Working With Teradata Volatile Tables And ADO.Net Connection

by Prathy Kamasani

While I am in the flow of blogging, I want to write about an issue which troubled me recently. It definitely deserves a blog post.So that I will know where to look when I face the similar problem again. Recently I started working with Teradata, obviously being a Microsoft person, I have not enjoyed it much but luckily my job was majorly involved in writing select query than any other complicated stuff.

However, I came across a scenario where I need to bring few thousands of rows to SQL Server, which involves complex operations with millions of row’s of data on Teradata and then matching/joining/lookups with different data sources using SSIS. It was a case where Teradata Volatile tables come handy as I want to do all complex joins and operations on Teradata box then extract the only small set of data which requires further transformations and lookups. Well, I thought I can easily do this with ADO.NET connection and variables. Unfortunately, it was not that easy with my limited C# skills which ultimately led to this blog post.

So in this post, I am going to cover two topics: How to use Teradata Volatile tables and using SSIS objects variable as a source with managed ADO.NET connections.

Teradata and SSIS:

Attunity Teradata components are popular to extract data from Teradata databases. I read, this component performs better than using ADO.NET source component.

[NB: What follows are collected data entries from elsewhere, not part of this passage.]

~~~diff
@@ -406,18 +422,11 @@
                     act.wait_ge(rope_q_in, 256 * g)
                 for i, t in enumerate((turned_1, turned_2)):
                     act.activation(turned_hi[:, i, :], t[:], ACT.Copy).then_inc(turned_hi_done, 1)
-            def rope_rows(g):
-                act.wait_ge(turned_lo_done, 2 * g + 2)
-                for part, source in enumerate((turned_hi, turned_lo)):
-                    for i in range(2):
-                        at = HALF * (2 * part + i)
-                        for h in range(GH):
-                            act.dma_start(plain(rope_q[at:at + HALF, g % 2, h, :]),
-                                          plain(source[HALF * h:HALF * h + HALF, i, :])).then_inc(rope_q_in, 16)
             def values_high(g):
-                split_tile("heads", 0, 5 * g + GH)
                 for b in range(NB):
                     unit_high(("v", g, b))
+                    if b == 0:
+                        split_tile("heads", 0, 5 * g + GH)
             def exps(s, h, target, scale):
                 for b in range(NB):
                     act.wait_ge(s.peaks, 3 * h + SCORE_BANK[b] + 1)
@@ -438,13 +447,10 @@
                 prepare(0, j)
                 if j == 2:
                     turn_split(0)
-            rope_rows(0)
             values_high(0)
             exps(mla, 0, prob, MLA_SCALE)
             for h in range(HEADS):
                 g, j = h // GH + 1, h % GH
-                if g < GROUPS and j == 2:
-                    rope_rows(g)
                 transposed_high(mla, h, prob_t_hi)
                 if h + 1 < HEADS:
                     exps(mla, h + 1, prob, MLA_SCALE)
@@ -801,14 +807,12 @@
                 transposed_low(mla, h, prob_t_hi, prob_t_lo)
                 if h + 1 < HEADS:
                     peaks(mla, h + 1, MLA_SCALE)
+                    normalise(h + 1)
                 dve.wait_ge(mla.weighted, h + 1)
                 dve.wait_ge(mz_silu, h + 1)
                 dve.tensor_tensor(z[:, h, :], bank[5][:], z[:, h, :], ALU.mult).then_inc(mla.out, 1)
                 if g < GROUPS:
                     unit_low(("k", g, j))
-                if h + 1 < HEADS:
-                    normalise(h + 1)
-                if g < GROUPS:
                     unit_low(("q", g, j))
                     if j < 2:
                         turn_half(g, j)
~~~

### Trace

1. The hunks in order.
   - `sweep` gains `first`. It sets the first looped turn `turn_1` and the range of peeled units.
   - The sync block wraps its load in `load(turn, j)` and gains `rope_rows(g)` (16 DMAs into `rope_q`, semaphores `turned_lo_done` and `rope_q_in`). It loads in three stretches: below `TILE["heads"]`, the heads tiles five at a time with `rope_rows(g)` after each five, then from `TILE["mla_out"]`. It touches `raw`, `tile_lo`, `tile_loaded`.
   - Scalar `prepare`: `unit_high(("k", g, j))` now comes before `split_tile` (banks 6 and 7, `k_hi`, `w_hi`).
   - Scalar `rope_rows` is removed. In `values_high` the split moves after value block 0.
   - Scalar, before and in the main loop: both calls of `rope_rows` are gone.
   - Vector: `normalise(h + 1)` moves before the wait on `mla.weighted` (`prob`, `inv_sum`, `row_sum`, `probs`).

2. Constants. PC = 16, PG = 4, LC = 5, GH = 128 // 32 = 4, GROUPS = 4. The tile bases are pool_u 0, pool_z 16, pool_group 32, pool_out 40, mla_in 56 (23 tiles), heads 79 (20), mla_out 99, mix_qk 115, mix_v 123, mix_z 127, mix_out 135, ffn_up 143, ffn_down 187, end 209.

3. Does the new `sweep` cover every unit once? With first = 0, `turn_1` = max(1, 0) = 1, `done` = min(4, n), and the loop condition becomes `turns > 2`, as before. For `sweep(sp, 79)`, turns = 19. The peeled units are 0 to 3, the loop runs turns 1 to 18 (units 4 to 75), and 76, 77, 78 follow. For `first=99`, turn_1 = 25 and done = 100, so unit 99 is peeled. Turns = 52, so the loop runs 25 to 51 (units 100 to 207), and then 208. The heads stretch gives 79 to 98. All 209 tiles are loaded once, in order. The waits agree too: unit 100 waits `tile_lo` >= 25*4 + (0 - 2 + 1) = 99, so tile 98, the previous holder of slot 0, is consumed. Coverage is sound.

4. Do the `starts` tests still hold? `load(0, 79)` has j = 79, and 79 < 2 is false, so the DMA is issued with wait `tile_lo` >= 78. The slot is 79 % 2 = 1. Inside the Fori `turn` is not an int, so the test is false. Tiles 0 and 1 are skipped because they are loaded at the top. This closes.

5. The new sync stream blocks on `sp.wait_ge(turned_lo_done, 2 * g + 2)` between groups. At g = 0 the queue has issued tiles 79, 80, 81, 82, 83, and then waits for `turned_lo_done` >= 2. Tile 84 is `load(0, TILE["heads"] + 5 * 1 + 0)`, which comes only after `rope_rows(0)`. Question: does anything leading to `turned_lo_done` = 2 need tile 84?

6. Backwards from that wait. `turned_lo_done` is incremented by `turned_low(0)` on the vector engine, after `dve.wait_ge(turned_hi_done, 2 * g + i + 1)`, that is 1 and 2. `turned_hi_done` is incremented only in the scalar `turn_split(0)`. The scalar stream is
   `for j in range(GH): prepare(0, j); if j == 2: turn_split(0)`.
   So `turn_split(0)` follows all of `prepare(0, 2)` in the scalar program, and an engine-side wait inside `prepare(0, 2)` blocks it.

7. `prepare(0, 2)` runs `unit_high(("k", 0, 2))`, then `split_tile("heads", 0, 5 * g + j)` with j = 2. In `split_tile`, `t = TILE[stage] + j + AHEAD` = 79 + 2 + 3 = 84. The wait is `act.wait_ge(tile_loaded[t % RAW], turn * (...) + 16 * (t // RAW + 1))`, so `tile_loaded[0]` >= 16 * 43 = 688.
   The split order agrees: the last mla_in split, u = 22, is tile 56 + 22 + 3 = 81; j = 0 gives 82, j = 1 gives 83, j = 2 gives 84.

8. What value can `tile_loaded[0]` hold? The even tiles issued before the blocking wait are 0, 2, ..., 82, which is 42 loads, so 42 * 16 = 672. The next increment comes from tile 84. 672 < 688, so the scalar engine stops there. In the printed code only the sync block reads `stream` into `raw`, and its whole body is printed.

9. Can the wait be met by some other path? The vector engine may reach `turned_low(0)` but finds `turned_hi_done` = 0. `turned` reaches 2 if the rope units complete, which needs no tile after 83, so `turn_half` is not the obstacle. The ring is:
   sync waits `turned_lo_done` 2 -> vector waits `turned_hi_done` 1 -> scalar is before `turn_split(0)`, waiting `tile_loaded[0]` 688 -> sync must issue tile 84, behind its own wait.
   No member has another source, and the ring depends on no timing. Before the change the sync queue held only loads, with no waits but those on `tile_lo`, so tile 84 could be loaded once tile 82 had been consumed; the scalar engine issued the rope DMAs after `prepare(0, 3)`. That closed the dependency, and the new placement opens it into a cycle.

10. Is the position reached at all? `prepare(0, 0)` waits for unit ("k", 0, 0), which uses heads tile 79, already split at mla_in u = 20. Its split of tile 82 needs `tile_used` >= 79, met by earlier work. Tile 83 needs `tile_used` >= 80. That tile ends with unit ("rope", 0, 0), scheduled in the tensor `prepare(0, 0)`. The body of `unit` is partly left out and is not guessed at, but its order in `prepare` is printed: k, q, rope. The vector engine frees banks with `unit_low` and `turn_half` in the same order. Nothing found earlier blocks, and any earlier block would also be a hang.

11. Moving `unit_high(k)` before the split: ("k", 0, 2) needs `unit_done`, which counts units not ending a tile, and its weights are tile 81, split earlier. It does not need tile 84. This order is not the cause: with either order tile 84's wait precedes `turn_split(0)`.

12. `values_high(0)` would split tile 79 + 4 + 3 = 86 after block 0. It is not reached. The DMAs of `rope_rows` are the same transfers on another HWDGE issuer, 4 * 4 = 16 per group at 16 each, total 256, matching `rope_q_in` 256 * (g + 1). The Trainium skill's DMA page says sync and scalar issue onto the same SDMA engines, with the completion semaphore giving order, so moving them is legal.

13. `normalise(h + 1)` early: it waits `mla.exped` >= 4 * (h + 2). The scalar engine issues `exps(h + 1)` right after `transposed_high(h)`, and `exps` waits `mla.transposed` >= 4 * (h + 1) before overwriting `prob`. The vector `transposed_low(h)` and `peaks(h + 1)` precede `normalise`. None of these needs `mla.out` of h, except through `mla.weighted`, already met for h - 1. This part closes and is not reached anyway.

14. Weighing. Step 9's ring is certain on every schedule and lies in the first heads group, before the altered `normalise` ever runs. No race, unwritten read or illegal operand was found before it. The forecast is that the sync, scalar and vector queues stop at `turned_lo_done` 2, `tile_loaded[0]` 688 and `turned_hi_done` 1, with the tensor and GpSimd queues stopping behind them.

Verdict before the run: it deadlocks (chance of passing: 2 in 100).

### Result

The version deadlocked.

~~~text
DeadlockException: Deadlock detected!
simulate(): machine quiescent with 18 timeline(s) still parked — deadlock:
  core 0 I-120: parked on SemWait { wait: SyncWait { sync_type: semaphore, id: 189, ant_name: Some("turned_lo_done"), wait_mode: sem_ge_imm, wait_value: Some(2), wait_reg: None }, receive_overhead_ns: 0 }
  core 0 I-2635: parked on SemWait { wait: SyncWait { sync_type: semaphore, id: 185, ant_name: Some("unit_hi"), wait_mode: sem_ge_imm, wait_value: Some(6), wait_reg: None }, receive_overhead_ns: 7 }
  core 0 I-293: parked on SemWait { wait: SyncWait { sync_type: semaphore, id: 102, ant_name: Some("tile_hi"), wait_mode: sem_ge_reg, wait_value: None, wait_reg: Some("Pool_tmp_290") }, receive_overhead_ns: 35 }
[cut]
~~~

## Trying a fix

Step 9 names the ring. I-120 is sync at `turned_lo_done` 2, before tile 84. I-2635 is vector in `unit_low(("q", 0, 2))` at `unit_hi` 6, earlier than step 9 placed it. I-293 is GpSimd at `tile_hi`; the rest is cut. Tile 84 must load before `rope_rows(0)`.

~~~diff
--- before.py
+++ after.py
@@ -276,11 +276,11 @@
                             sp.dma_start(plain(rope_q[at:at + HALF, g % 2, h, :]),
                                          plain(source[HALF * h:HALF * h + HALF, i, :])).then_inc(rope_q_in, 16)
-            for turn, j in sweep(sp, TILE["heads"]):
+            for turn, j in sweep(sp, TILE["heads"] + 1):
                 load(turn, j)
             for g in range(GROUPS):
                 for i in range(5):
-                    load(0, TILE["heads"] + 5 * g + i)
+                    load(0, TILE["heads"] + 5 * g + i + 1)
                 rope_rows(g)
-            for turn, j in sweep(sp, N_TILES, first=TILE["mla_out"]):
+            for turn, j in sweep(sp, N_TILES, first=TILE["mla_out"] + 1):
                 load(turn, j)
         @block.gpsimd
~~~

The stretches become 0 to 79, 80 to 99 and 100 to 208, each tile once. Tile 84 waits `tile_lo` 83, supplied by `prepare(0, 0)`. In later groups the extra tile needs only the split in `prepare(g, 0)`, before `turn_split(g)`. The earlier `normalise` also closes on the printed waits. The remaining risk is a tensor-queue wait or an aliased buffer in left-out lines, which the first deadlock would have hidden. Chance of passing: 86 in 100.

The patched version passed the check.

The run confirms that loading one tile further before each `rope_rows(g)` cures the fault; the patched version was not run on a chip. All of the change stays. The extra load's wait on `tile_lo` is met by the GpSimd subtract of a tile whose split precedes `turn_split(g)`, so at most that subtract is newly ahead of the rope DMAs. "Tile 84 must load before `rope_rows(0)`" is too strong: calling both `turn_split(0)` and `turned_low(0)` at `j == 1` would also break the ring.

I have not made any comparisons, however as per Microsoft Document, “Attunity Teradata Components uses the Teradata Parallel Transporter API and internal buffering with Teradata PT operators directly rather than requiring access through a managed interfaces”. Paper also mentioned in the conclusion saying that “The Microsoft Connector for Teradata by Attunity provides a high-performance means of loading and unloading data to and from Teradata databases”. With my scenario, I want to work with Volatile tables, so I cannot use Attunity Teradata components.Hence, I gone for ADO.Net Connection Type. The very first thing I need to do while I am working with Teradata is setting Query Banding.

Setting The Query Band:

I used Execute SQL Task to set the Query Band with ADO.NET connection type and System DSN. I want to use this query band for all the queries under this session that’s why I updated the RetainSameConnection property to TRUE.

22-03-16 16-09-24

Creating Volatile table:

In the next step, I created a volatile table using another Execute SQL Task. If you want, you can put all the statements under one Execute SQL Task, but I prefer to put them individually for readability. Hola we are done with creating our first Volatile table using SSIS, and we can use this table in any of our further operations…I want to select data from the volatile table I just created and use the selected data as a source in my data flow task for further data transformations or anything related to Data Flow Task.

22-03-16 16-02-54

I selected data using Execute SQL Task and returned the full result set to use as a source in the Data Flow Task. Pretty much same as my previous post which was based on Tim Mitchell blog post. Besides, here comes the problem. When I used the same script as I used in my last blog post, I was getting following error.

2016-03-20_18-09-50

ADO.Net Connection:

I thought I must have typed something wrong, so went back to my script checked few times, changed few things with my minimal C# knowledge but no success. I tried same example with SQL Server and  OLEDEB Connection, which worked fine. I thought something wrong with Teradata (Probably SSIS Execute SQL task was not supporting Teradata). Apparently when I looked at the error in detail, it clearly says Object is not an ADODB recordset.  With a bit of googling, I found that error is common in the .Net world also found an interesting blog post by Valentino Vranken explaining SSIS object package variable and how it depends on the connection type. First time I realised executes SQL Task result set depends on the connection type. As Valentino blog post explains in debug mode, I can clearly see the value type property of two system object variable is different.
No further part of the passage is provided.